Write out every line exactly, from the first line of the records below through the line that contains "s = 1.0 / np.sqrt(DIM)".

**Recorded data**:
Content starts
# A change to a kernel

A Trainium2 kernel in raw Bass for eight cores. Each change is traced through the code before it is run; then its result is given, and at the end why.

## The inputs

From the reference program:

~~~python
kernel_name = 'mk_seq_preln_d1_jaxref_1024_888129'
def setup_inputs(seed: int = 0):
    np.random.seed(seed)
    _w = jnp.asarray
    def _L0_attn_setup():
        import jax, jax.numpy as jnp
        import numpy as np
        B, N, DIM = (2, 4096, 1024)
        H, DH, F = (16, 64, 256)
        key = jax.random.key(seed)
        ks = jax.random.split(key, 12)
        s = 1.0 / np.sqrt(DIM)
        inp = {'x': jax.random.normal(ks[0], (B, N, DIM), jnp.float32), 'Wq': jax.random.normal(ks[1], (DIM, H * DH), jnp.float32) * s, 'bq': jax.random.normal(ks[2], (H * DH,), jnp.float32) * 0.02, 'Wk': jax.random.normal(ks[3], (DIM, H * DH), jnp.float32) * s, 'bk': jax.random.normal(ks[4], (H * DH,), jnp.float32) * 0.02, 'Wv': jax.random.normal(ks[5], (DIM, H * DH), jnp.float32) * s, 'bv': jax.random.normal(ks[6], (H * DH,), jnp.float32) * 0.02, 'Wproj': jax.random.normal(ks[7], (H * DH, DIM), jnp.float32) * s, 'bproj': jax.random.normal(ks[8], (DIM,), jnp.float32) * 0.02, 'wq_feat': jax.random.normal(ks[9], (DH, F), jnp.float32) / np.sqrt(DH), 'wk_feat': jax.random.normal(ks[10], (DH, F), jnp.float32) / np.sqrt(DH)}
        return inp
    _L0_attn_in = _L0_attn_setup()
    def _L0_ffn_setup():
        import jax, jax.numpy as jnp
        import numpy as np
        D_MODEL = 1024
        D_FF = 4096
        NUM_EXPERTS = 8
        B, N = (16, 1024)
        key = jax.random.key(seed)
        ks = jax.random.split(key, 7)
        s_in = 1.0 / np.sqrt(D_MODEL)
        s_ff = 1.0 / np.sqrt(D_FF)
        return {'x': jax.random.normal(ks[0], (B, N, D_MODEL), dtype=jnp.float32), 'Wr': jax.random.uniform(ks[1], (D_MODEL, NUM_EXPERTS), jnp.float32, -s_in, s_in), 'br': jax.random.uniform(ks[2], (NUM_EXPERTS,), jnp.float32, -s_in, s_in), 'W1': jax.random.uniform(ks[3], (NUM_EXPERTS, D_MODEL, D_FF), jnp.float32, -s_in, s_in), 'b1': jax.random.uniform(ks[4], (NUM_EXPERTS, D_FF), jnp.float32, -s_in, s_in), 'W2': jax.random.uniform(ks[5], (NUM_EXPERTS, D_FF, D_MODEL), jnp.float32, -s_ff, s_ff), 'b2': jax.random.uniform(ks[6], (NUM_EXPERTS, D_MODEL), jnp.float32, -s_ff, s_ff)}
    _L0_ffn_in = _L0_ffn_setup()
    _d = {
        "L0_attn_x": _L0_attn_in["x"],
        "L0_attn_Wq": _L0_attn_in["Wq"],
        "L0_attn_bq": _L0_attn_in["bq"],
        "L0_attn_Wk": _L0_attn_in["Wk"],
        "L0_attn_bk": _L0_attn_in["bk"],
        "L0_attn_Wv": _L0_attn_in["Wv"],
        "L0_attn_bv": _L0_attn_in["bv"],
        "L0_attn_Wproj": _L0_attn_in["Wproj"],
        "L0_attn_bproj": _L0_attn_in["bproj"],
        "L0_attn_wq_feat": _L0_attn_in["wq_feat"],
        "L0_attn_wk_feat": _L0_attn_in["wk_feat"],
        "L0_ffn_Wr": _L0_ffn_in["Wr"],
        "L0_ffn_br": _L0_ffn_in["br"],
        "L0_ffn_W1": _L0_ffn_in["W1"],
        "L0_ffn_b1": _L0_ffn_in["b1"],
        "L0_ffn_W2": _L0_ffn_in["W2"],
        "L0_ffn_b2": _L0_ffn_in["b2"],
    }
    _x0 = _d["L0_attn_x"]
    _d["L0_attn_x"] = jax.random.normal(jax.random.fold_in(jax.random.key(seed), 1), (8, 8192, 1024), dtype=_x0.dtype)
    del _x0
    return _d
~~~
Content ends
**Written reply**:
# A change to a kernel

A Trainium2 kernel in raw Bass for eight cores. Each change is traced through the code before it is run; then its result is given, and at the end why.

## The inputs

From the reference program:

~~~python
kernel_name = 'mk_seq_preln_d1_jaxref_1024_888129'
def setup_inputs(seed: int = 0):
    np.random.seed(seed)
    _w = jnp.asarray
    def _L0_attn_setup():
        import jax, jax.numpy as jnp
        import numpy as np
        B, N, DIM = (2, 4096, 1024)
        H, DH, F = (16, 64, 256)
        key = jax.random.key(seed)
        ks = jax.random.split(key, 12)
        s = 1.0 / np.sqrt(DIM)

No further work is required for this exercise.